Маленков, которого многие за рубежом считали возможным преемником Сталина, был, похоже, вполне доволен работой в составе коллектива. Сын Хрущева Сергей позже сформулировал это как недостаток: Маленков «никогда ничем не руководил, он всегда служил при ком-то»[815]: сначала Сталину, потом Берии, а затем Хрущеву, не говоря уже о том, что дома им управляла волевая жена Валерия. Человеком, который, напротив, инстинктивно чувствовал, что у него есть задатки лидера, был отец Сергея, Никита Хрущев. Хрущев не был доволен растущей популярностью Маленкова, которого любили за то, что он облегчил экономическое бремя крестьянства и добился увеличения производства потребительских товаров для жителей городов. На второй год после смерти Сталина напряженность в отношениях между Маленковым и Хрущевым усилилась. Личные отношения, которые раньше были хорошими, ухудшились из-за оскорбительного, снисходительного тона, с которым Хрущев теперь разговаривал с Маленковым, что вызывало неловкость даже у его собственной жены и сына. Конфликт между ними, главным образом инициированный Хрущевым, чувствовался не только в Президиуме, но и мог быть угадан внимательными читателями газет, поскольку Хрущев начал публично противоречить Маленкову по таким вопросам, как ядерная война (Маленков считал, что она немыслима, а по мнению Хрущева, социалистический блок сможет в ней выжить), хотя имя Маленкова при этом публично не упоминалось. Молотов и Каганович, которые не любили Маленкова, подозревали его в отсутствии преданности идеям социализма и считали, что Хрущев — лучший социалист, пусть у него и не такие хорошие манеры. Они поддерживали этот конфликт, склоняясь в пользу Хрущева[816].

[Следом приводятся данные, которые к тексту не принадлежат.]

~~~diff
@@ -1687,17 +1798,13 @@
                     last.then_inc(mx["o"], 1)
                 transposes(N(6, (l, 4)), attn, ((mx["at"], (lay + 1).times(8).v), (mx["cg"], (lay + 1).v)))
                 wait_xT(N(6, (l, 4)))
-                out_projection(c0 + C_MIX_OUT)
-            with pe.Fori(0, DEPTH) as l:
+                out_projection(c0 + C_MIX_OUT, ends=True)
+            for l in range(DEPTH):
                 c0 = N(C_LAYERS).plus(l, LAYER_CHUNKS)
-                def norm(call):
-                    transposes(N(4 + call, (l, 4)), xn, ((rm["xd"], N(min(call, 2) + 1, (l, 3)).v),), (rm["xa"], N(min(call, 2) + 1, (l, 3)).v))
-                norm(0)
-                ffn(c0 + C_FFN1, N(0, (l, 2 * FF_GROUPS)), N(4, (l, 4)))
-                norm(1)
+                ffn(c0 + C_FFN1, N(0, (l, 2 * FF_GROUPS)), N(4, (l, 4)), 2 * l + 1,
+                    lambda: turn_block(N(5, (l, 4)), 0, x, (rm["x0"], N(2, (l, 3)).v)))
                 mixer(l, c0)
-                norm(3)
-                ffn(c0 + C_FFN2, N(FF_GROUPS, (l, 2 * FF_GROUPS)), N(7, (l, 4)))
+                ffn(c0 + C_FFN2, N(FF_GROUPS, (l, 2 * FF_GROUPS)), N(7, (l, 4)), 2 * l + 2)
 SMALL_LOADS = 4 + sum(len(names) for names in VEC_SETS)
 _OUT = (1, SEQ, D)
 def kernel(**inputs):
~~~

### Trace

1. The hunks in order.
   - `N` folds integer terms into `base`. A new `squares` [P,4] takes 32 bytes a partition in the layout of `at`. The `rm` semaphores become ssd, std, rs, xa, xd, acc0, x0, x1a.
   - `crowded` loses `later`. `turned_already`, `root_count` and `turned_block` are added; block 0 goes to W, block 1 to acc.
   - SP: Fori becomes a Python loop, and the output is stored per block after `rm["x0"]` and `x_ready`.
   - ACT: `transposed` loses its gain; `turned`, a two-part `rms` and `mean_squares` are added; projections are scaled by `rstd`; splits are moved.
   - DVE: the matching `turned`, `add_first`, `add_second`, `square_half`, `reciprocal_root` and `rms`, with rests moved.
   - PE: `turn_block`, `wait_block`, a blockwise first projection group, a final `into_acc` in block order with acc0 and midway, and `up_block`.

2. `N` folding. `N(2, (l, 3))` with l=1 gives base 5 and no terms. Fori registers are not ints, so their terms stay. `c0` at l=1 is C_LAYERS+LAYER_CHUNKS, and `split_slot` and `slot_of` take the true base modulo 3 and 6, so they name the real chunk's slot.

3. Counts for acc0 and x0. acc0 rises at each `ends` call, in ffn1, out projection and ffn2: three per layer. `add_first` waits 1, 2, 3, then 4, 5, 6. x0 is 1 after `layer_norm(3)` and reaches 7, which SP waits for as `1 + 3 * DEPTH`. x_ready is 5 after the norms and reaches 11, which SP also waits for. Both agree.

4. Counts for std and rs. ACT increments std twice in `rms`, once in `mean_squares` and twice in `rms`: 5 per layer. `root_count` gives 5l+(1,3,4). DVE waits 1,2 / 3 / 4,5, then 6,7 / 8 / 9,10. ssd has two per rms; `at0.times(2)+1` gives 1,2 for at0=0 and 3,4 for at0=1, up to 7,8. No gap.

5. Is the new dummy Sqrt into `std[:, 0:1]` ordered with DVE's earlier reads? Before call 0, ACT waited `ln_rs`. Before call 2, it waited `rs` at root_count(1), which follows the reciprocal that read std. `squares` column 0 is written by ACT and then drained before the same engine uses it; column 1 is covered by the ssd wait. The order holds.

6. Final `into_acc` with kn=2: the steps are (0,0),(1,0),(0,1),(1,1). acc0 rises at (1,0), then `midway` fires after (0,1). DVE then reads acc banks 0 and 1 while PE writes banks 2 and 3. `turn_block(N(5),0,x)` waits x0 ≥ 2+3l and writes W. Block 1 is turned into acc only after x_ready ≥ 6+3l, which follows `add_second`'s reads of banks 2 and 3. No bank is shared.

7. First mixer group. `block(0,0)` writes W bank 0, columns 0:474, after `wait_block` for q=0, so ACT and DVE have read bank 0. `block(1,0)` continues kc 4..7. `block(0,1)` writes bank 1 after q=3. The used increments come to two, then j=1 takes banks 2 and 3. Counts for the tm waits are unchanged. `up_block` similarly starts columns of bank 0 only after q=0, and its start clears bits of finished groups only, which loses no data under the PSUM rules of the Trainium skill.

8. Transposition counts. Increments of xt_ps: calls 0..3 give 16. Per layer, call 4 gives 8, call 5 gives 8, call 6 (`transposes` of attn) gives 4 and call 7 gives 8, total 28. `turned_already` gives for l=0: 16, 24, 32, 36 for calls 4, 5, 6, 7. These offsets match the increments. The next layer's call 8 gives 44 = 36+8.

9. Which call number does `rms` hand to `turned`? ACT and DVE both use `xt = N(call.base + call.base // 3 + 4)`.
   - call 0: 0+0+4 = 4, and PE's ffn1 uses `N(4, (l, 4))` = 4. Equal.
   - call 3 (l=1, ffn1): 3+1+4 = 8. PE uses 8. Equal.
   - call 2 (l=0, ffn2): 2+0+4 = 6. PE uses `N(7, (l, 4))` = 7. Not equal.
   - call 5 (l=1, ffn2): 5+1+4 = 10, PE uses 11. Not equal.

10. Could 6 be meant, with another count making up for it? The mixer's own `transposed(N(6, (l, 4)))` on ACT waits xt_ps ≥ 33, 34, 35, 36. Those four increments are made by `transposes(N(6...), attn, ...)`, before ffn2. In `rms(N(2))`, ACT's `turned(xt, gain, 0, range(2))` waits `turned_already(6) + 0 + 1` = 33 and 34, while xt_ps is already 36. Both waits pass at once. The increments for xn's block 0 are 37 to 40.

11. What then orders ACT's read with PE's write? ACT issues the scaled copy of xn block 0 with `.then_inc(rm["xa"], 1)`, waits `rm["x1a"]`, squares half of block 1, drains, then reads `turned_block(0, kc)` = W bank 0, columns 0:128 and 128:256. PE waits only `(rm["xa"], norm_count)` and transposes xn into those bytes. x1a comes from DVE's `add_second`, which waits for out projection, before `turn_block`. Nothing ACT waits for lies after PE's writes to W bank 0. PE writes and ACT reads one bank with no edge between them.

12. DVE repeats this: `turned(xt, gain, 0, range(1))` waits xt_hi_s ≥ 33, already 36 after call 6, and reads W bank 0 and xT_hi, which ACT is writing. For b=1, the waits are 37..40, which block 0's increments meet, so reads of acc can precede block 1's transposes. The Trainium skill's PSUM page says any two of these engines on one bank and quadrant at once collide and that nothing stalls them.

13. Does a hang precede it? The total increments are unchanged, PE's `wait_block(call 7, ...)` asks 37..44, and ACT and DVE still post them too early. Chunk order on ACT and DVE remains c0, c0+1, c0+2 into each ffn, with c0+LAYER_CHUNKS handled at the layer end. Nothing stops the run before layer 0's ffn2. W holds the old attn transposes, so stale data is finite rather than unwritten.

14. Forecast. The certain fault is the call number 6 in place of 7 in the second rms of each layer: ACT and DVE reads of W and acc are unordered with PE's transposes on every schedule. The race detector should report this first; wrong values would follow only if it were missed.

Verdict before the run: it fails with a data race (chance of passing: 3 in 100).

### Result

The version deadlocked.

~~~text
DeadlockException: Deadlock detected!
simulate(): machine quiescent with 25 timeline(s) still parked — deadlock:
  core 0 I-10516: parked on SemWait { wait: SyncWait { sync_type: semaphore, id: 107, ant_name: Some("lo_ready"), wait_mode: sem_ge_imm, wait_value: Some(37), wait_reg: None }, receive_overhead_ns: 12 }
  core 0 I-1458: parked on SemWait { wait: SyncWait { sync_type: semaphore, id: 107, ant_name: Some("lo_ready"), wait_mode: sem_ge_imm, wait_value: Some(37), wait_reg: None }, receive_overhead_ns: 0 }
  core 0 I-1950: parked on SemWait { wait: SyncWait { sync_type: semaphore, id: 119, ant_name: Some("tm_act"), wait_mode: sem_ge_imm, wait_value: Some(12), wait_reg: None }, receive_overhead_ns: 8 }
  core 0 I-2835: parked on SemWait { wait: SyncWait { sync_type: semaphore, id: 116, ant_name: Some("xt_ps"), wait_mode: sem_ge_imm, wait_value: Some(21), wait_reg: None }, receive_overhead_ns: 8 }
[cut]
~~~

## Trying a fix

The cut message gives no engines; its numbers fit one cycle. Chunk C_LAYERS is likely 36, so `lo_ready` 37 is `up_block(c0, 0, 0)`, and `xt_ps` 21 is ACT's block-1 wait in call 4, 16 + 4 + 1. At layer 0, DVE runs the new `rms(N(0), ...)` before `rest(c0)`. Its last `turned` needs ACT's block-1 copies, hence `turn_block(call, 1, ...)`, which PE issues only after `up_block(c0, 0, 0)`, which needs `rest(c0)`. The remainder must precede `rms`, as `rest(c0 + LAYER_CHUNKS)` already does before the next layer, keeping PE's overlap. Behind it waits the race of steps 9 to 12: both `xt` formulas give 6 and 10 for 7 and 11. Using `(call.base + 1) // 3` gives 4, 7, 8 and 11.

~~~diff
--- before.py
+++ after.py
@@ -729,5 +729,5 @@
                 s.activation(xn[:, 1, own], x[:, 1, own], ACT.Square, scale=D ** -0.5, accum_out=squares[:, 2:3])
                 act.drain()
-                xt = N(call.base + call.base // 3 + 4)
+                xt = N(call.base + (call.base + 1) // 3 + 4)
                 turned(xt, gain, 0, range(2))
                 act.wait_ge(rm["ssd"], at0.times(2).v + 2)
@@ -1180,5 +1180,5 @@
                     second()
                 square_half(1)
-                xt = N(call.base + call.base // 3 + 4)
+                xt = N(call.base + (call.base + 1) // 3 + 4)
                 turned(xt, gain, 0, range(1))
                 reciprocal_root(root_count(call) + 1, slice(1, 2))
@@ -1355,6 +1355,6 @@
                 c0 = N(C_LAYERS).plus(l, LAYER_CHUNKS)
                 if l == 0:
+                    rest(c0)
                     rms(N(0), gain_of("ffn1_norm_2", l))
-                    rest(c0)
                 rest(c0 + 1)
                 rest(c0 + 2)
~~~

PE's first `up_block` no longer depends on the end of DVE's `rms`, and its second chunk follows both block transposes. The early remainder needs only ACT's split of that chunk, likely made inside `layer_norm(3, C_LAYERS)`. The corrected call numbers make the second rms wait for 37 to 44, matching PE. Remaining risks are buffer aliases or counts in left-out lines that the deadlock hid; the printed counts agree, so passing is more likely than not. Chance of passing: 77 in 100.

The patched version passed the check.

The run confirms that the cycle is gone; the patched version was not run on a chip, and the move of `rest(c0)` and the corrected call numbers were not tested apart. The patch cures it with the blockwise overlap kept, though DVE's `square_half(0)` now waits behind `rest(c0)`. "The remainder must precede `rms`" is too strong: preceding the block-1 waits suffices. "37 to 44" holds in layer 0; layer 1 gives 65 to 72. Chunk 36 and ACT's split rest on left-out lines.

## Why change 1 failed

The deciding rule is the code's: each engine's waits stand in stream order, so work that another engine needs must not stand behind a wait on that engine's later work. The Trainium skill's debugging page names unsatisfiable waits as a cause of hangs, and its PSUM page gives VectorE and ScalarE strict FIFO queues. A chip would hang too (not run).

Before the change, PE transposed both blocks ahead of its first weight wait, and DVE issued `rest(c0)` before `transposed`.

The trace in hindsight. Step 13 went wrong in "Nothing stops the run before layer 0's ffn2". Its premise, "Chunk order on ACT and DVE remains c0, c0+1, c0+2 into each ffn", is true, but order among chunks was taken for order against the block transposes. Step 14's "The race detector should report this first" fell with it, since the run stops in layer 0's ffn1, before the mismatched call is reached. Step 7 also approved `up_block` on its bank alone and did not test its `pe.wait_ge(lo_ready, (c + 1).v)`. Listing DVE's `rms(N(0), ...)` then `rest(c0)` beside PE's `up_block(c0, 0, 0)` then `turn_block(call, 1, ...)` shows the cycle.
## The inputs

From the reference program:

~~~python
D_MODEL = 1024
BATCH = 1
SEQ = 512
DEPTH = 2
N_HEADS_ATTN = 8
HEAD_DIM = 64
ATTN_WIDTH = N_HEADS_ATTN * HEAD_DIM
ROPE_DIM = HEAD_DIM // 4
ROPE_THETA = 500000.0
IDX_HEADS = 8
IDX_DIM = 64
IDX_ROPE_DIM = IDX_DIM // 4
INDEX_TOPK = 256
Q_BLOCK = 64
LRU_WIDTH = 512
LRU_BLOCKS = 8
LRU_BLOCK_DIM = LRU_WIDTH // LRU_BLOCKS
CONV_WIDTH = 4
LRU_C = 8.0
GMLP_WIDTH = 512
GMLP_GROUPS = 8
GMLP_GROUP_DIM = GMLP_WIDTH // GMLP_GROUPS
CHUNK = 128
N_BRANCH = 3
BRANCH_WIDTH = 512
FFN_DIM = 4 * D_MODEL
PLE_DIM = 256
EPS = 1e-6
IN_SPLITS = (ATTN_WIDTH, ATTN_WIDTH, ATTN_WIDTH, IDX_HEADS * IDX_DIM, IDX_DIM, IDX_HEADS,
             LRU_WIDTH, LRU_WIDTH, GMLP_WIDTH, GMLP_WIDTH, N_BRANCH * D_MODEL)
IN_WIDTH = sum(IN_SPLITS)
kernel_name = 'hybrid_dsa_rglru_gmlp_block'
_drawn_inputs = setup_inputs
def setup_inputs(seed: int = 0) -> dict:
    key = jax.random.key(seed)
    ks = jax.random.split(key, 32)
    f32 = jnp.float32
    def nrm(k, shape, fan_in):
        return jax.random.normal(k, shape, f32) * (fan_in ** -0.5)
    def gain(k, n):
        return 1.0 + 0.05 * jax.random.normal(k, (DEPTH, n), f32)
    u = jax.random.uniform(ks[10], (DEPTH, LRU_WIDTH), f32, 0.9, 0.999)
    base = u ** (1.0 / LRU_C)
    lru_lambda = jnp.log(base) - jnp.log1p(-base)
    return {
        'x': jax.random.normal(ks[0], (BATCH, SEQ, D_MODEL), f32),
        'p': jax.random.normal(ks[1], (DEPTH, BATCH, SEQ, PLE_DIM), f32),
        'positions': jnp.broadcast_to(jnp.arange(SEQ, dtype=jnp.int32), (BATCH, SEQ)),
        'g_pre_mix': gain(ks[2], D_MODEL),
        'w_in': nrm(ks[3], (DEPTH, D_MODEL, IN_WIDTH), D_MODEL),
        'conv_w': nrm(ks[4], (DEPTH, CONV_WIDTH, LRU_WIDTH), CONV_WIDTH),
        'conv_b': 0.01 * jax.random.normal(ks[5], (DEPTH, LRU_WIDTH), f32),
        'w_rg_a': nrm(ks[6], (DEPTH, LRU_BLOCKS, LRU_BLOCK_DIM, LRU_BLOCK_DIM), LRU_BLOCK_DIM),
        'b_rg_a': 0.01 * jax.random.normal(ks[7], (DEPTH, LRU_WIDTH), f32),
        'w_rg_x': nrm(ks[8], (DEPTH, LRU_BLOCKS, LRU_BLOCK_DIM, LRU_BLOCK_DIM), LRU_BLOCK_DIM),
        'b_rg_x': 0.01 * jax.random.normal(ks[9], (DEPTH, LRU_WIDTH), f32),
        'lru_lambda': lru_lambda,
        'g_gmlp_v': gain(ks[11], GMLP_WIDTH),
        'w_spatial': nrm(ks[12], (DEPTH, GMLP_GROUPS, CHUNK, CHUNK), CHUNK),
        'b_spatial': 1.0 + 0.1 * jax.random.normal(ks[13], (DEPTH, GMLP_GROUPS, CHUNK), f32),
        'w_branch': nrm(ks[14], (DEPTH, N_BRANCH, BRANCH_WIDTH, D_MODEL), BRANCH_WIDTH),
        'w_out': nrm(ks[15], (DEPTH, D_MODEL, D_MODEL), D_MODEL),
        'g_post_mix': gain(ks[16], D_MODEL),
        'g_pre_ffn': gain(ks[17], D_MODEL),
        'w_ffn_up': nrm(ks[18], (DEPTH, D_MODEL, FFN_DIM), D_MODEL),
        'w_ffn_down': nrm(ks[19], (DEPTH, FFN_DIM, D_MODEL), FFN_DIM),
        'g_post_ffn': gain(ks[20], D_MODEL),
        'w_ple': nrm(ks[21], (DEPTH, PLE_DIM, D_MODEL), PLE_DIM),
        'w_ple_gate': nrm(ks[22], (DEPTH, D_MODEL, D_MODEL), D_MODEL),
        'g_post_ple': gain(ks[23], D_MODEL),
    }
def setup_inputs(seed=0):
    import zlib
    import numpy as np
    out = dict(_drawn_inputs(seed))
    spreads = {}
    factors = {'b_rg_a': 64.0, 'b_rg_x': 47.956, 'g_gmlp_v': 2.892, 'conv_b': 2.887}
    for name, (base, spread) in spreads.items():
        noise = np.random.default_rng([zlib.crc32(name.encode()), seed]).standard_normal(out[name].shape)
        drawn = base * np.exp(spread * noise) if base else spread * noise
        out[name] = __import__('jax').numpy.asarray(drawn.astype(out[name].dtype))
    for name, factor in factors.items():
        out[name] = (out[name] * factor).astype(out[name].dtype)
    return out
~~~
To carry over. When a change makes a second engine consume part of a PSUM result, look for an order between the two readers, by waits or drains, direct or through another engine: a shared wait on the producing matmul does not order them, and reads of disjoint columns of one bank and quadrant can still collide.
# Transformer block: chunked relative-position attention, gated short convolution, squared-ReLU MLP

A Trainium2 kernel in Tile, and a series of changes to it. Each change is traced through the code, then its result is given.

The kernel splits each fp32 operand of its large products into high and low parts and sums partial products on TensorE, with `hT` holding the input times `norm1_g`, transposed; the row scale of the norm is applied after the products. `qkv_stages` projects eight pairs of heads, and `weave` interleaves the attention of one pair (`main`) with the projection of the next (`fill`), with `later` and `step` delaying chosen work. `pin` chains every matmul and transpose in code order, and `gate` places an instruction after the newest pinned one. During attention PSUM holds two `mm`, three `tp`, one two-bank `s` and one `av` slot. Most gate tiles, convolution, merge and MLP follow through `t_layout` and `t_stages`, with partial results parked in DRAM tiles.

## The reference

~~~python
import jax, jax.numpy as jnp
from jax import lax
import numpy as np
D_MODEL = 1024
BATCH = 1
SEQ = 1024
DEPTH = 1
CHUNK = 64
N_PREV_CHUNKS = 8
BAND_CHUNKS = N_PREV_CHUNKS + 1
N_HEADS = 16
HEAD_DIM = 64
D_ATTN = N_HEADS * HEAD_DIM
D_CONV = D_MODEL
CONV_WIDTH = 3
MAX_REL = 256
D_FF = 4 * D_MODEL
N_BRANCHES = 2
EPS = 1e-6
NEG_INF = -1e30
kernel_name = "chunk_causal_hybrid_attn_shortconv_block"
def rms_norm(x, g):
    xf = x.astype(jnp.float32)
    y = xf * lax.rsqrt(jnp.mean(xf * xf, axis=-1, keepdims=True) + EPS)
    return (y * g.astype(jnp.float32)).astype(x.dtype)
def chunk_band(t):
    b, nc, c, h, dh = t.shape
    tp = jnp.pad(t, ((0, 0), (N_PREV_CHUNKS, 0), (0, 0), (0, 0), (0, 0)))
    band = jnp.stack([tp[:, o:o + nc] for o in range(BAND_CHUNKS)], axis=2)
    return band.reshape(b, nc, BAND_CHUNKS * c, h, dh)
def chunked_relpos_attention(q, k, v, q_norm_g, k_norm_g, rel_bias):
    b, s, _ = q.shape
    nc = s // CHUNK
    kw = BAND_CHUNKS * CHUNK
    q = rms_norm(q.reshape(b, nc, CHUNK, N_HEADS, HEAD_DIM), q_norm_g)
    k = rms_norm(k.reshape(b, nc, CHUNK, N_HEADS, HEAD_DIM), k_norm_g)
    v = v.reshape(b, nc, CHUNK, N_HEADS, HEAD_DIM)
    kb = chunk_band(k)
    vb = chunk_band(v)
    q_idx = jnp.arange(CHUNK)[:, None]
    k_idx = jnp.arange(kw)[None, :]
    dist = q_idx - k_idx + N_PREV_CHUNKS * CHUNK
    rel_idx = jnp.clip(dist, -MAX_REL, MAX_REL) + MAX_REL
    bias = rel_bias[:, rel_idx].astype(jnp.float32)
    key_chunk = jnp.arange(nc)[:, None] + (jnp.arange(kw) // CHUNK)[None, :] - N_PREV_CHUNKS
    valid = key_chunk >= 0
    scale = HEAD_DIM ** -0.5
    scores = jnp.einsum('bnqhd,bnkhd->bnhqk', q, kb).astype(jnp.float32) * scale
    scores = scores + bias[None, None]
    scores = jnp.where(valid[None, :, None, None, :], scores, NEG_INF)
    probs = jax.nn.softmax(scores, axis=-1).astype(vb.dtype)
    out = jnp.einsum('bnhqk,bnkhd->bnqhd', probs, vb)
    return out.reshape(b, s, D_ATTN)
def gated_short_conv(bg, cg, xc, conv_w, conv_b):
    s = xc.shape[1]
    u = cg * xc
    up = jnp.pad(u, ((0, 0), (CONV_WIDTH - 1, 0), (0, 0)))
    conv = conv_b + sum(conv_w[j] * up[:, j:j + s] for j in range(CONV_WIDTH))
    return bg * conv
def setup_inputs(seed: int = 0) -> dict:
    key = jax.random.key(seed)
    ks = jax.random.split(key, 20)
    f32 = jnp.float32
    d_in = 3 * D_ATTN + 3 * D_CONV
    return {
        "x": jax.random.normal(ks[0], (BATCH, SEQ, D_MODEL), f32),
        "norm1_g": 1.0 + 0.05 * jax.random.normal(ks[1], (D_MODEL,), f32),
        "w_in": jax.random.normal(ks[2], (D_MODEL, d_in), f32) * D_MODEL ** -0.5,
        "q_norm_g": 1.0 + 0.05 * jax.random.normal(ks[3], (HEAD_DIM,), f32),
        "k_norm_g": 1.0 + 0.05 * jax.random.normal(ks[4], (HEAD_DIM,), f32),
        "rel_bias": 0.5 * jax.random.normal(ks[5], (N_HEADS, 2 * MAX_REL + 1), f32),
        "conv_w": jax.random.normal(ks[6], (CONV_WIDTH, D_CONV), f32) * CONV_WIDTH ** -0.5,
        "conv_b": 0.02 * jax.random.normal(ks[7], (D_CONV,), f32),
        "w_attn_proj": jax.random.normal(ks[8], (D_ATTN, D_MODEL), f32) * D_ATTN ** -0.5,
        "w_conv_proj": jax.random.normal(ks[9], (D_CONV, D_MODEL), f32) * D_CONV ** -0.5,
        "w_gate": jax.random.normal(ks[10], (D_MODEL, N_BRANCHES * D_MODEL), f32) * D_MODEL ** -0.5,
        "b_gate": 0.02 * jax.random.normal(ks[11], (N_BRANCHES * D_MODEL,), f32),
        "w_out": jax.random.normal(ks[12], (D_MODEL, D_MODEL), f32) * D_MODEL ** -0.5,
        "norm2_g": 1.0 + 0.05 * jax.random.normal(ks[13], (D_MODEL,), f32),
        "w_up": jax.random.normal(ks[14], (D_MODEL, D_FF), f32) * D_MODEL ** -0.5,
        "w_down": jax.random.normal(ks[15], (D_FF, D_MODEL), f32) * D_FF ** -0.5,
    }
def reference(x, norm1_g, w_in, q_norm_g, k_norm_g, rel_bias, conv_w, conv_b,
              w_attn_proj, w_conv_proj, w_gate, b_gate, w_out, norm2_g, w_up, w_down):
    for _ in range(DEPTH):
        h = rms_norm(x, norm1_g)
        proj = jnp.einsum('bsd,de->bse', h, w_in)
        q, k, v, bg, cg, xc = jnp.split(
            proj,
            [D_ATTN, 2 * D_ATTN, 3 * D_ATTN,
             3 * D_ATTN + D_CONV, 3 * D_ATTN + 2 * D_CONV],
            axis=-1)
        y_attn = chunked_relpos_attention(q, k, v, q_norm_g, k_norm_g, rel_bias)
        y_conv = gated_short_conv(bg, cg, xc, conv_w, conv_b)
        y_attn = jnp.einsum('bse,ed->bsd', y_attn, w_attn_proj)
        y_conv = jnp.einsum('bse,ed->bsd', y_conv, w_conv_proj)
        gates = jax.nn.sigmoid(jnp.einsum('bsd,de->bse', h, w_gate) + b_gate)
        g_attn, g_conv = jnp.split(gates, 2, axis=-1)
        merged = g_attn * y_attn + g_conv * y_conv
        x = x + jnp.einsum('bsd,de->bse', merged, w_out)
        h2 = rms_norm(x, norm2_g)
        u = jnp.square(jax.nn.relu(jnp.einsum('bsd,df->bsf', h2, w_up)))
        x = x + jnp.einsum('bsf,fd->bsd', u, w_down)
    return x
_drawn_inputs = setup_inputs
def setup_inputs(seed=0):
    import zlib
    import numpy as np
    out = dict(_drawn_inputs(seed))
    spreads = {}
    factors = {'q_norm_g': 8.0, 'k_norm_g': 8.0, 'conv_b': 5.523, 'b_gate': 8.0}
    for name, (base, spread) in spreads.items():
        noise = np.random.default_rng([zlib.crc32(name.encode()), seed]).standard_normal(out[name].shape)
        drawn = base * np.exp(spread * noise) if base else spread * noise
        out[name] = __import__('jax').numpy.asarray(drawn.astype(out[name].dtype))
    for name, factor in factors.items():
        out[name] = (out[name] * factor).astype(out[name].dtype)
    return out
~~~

В конце концов в январе 1955 года Маленкова заставили уйти в отставку с поста премьер-министра. Его обвиняли в том, что у него были близкие отношения с Берией, а также в том, что, обещая увеличить производство потребительских товаров, он зарабатывал себе «дешевую» популярность. «Мы не сомневаемся в честности товарища Маленкова, — сказал Хрущев на пленуме ЦК, — но я очень сомневаюсь в его возможностях проведения твердой линии: у него нет твердого характера, хребта не хватает»[817]. Что, если ему придется вести переговоры с хитрым капиталистом, таким как британский премьер-министр Уинстон Черчилль? (Черчилль перед тем несколько раз намекал, что хотел бы получить приглашение в Москву, чтобы встретиться с новым премьером.) Маленков с его мягким характером может просто все ему сдать. Молотов и Каганович согласились, что Маленков оказался не на высоте. Тем не менее тот факт, что его заменил Булганин, который наверняка еще менее подходил для переговоров с хитрым Черчиллем, чем Маленков, говорит о том, что реальной причиной было не это. Маленкова не исключили из Президиума, а его новая должность министра электростанций была, по крайней мере, в Москве (и по его старой инженерной специальности). И все же, по словам сына, это был один из худших периодов его жизни[818].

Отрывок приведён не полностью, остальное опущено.